Does Time Affect Patient Satisfaction and Health-related Quality of Life After Reduction Mammoplasty?

Wess A. Cohen, MD; Peter Homel, PhD; Nima P. Patel, MD

Disclosures

ePlasty. 2016;16 

In This Article

Discussion

The Institute of Medicine's 2001 report, Crossing the Quality Chasm, highlighted the importance of patient information in health care.[11] While clinical experience can assist physicians in anticipating clinical outcomes and changes over time, PROs directly measure patients' satisfaction and HR-QOL. We chose to use the BREAST-Q reduction mammaplasty module because it is comprehensive and procedure-specific. We followed patients for up to 1 year postoperatively to provide surgeons with the likely evolution of satisfaction and HR-QOL during the period of most patient interaction.

In the context of shared decision making, patients seek meaningful information about how they will feel postoperatively. Breast reduction surgery is known to improve QOL and reduce pain within a few months of surgery.[12–16] Furthermore, these benefits as well as aesthetic satisfaction are present many years after surgery.[8,15,17–21] However, no studies have used the BREAST-Q prospectively to illustrate the value of breast reduction surgery and the evolution of PROs.

Patient satisfaction and HR-QOL sharply improve after surgery (Fig 1). Our immediate postoperative data support those of Coriddi[7] et al, who showed a marked improvement from baseline in satisfaction and HR-QOL at 6 weeks after surgery.[7] At this early stage, while patients experience the physical relief of lost breast weight, they are still in the midst of the healing process. Therefore, these patients may not fully realize how the surgery impacts different aspects of their lives.
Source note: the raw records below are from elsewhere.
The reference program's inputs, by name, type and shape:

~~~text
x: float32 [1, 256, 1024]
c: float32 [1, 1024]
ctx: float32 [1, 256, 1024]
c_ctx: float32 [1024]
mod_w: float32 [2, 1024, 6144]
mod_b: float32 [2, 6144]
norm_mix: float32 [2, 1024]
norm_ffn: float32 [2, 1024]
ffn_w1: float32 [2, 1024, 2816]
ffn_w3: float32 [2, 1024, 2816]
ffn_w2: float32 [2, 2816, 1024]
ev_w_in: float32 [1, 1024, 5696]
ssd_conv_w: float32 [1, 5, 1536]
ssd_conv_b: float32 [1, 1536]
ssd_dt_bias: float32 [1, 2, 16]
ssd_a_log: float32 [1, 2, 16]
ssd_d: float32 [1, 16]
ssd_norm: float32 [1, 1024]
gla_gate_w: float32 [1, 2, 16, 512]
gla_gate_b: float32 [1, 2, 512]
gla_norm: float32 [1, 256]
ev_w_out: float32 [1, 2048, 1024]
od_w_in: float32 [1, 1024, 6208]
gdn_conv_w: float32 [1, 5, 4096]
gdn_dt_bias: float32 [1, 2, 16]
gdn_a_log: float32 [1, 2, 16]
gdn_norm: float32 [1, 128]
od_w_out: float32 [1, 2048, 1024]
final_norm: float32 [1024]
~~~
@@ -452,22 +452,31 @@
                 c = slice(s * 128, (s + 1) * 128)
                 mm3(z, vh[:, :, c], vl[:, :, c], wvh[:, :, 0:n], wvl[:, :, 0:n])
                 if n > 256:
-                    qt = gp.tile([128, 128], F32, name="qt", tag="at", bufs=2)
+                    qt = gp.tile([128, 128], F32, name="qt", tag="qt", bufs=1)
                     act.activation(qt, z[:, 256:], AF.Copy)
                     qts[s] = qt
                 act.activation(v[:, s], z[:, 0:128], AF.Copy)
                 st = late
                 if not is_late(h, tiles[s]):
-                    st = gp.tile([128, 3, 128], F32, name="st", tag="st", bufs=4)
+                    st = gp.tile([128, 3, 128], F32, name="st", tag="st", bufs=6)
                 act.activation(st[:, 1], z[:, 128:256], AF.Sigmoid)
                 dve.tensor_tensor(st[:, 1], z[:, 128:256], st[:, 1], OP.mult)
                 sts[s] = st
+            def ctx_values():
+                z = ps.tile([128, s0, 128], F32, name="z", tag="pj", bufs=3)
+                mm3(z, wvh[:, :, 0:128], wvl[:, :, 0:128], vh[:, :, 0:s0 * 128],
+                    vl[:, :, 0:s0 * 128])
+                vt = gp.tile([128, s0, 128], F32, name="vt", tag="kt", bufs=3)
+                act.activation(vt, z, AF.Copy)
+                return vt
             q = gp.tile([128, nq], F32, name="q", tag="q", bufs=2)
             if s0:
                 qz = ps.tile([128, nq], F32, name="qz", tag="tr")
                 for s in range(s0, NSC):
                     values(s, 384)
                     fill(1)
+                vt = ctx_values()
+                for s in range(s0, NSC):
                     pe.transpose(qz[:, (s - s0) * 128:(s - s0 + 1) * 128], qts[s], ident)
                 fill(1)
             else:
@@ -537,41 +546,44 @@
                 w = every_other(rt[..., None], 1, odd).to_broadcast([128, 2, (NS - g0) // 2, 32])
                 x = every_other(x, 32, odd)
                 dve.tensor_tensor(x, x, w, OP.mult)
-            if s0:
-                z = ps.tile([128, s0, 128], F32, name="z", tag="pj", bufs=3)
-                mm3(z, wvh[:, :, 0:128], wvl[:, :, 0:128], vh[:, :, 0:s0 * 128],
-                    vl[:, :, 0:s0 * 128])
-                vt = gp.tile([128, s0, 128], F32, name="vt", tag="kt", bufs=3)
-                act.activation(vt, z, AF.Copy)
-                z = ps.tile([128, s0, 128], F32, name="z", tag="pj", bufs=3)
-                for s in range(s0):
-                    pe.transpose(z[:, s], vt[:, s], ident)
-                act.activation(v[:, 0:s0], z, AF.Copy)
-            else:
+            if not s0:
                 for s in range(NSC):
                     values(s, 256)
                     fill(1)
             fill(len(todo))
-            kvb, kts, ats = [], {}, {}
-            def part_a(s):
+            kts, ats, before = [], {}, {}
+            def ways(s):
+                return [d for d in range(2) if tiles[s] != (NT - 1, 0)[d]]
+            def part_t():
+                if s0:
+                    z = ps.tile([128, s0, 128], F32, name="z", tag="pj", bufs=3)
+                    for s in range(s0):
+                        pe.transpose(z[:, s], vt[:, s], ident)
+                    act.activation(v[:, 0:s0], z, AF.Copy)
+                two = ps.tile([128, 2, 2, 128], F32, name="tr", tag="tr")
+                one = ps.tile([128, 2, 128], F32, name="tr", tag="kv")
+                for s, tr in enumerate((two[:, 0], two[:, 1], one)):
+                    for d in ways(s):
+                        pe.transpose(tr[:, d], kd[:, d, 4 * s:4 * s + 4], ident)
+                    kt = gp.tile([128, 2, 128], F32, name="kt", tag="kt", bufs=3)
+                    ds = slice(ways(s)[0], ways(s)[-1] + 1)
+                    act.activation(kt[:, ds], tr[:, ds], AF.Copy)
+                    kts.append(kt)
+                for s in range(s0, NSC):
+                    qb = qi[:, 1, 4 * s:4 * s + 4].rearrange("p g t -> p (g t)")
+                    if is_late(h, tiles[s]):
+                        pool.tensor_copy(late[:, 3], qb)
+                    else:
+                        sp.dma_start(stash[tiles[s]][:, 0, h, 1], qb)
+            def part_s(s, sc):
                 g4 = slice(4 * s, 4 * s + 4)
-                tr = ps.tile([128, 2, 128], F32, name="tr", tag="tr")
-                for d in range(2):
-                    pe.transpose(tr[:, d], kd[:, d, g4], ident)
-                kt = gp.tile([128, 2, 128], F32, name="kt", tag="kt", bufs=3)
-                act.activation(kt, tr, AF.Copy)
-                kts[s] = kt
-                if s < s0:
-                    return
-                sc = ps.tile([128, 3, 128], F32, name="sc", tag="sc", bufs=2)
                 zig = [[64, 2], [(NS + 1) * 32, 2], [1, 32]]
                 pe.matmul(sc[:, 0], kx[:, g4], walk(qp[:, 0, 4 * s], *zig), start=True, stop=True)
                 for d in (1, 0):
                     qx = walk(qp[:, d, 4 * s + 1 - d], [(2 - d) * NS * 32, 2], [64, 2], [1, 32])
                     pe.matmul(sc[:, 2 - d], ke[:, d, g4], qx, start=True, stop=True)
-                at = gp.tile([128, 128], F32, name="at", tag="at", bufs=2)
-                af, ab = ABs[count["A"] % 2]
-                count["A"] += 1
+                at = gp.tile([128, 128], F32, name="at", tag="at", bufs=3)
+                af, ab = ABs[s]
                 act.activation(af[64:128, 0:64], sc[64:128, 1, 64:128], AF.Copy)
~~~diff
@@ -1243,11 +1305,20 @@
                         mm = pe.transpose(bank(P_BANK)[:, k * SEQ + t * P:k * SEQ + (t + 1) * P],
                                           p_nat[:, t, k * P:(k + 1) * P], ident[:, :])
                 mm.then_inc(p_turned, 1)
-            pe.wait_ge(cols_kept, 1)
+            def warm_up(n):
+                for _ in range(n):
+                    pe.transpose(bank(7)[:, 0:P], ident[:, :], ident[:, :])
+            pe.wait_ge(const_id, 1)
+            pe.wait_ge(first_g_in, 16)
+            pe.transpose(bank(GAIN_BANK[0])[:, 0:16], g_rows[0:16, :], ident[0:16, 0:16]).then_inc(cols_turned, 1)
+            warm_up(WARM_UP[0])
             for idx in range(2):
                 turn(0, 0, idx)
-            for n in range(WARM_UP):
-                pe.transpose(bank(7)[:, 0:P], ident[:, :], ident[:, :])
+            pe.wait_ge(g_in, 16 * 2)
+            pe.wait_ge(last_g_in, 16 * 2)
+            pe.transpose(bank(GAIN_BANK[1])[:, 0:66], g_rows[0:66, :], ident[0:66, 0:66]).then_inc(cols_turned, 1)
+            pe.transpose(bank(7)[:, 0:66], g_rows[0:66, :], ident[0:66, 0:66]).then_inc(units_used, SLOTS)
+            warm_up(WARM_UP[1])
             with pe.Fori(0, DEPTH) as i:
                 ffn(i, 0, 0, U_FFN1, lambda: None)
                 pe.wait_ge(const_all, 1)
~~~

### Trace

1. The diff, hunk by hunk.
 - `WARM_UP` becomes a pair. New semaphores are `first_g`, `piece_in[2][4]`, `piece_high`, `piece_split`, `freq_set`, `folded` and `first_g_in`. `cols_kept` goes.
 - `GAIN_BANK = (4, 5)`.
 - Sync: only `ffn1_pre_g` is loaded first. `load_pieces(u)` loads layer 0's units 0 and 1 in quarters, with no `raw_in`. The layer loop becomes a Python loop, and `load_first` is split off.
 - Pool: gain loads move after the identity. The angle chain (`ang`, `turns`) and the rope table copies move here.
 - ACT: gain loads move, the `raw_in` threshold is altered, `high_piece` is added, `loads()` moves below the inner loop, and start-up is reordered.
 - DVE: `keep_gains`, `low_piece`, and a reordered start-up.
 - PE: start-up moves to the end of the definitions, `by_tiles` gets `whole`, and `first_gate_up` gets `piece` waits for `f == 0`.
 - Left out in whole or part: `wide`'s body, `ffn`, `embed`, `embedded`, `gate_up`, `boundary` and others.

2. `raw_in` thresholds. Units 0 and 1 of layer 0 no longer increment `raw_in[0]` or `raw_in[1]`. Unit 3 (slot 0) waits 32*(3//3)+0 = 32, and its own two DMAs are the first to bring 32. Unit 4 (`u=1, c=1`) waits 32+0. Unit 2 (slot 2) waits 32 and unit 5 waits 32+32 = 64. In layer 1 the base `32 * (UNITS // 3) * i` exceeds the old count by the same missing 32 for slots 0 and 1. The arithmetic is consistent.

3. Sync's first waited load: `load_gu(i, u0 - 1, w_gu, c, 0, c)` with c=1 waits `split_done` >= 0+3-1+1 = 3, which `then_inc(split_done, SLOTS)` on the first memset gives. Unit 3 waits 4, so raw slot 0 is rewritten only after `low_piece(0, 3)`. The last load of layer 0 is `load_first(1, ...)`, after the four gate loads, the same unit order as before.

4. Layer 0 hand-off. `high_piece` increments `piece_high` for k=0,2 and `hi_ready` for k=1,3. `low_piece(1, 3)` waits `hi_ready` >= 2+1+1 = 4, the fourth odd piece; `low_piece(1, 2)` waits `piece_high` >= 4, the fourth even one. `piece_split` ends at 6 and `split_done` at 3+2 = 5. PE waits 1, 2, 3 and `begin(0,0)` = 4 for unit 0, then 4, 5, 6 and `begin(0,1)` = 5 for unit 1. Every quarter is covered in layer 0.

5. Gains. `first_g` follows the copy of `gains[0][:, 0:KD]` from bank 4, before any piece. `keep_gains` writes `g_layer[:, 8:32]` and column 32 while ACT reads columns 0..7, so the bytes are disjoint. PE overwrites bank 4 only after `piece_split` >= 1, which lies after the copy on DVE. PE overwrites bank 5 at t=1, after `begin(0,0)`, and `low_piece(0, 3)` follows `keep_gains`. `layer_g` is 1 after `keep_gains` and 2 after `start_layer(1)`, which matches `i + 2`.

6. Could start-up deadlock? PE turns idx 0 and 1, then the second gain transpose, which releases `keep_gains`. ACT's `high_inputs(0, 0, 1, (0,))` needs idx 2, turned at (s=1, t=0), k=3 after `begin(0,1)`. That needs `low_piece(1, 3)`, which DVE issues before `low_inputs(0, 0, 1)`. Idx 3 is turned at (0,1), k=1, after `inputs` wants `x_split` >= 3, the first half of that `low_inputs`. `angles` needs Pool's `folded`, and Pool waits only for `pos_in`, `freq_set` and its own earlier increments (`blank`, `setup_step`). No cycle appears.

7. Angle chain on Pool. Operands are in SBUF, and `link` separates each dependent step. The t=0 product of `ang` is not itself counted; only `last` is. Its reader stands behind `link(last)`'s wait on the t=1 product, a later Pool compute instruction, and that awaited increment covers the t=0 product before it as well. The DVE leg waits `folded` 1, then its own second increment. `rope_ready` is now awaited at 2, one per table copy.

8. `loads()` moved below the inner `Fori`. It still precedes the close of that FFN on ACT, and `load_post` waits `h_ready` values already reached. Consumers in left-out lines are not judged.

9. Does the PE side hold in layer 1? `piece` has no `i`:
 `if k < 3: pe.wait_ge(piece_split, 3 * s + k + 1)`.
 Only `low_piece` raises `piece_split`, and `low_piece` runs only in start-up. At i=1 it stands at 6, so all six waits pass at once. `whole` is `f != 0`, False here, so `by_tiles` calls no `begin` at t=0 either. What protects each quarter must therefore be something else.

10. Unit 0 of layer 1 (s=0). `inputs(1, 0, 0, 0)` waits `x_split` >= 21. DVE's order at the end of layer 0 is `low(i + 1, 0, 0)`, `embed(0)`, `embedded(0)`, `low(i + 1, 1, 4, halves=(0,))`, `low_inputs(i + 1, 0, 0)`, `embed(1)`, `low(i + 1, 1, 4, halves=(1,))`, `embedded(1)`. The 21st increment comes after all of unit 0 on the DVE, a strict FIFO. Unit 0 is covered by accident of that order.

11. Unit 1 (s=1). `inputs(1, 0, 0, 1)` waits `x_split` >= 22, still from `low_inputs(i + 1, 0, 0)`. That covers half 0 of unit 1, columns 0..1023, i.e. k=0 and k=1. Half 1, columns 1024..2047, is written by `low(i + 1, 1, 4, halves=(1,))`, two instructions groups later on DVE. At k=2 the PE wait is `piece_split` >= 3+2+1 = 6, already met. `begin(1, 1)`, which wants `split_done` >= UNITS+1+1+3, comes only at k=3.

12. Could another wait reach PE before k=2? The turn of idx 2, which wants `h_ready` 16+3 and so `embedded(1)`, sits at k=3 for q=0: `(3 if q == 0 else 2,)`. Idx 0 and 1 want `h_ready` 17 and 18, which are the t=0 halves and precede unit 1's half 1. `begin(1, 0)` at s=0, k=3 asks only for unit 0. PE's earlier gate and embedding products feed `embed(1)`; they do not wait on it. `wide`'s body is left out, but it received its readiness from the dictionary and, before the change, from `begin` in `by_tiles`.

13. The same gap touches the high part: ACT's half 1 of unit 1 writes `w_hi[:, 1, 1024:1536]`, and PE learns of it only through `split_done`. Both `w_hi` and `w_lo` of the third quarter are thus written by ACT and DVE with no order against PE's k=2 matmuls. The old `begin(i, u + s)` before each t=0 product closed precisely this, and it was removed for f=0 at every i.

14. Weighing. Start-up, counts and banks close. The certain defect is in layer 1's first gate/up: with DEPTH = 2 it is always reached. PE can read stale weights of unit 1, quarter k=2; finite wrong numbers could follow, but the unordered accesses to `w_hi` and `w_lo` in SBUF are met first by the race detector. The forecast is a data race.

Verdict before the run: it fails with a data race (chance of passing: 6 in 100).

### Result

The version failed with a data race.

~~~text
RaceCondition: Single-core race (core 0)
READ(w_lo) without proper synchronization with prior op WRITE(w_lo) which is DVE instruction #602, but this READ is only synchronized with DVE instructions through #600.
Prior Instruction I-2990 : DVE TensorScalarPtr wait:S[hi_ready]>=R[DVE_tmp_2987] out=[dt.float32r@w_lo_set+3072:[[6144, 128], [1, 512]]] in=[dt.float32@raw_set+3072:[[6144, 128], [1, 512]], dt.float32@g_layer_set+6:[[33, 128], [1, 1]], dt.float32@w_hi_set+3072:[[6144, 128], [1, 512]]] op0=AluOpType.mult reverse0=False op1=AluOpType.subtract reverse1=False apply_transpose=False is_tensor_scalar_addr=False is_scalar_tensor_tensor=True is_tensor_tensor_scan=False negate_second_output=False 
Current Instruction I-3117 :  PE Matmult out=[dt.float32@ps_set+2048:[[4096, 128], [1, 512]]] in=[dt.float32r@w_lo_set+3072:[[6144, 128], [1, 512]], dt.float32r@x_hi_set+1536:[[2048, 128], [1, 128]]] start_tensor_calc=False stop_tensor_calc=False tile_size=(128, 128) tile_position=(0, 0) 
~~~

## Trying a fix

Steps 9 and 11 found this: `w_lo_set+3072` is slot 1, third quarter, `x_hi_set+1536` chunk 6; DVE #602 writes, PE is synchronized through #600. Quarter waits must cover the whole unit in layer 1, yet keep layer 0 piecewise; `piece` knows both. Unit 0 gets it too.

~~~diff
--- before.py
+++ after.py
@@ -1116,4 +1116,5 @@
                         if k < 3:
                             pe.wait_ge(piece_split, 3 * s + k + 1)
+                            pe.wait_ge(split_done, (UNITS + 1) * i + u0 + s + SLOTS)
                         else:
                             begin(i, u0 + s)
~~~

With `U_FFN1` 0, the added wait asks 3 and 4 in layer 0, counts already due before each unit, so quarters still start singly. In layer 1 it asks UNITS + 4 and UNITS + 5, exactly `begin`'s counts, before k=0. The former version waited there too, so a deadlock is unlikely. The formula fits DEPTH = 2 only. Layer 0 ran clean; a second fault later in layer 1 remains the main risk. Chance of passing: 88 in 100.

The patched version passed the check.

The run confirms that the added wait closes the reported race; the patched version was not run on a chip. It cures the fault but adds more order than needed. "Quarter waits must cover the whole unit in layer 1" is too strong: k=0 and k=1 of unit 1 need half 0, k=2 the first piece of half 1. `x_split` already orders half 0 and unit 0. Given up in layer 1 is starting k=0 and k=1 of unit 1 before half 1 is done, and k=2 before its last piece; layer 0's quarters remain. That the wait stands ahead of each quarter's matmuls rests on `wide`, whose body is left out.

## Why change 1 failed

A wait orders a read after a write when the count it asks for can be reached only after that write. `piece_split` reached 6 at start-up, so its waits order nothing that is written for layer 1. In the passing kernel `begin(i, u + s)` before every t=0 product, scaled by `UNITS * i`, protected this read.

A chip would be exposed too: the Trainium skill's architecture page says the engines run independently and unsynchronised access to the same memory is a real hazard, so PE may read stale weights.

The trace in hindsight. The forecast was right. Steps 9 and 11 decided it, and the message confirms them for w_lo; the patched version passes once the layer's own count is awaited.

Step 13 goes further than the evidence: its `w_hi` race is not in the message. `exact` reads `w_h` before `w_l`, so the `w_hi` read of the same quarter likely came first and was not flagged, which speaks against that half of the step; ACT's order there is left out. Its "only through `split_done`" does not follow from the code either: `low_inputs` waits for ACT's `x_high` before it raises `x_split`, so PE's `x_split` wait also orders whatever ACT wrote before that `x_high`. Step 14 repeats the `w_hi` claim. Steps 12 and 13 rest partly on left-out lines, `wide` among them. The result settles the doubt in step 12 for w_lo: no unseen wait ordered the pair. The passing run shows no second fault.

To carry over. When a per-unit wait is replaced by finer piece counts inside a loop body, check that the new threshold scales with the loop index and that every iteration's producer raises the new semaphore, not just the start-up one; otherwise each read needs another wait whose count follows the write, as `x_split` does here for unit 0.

The significant increase in HR-QOL and patient satisfaction after surgery is maintained for at least 1 year (Fig 1). Prior studies have shown that patient satisfaction and HR-QOL improve at 12 months after surgery compared with preoperative levels using alternative PRO instruments.[15,22] In addition, patients may continue to benefit from reduction mammoplasty many years postsurgery.[8,23] While Thoma et al[24] presented similar results and demonstrated that the main benefit of reduction mammoplasty is realized within 1 month after surgery, it is possible that the PRO instrument used was not sensitive to patient and clinical changes. Our study is the first to prospectively follow patients at multiple time points in the postoperative period utilizing the BREAST-Q.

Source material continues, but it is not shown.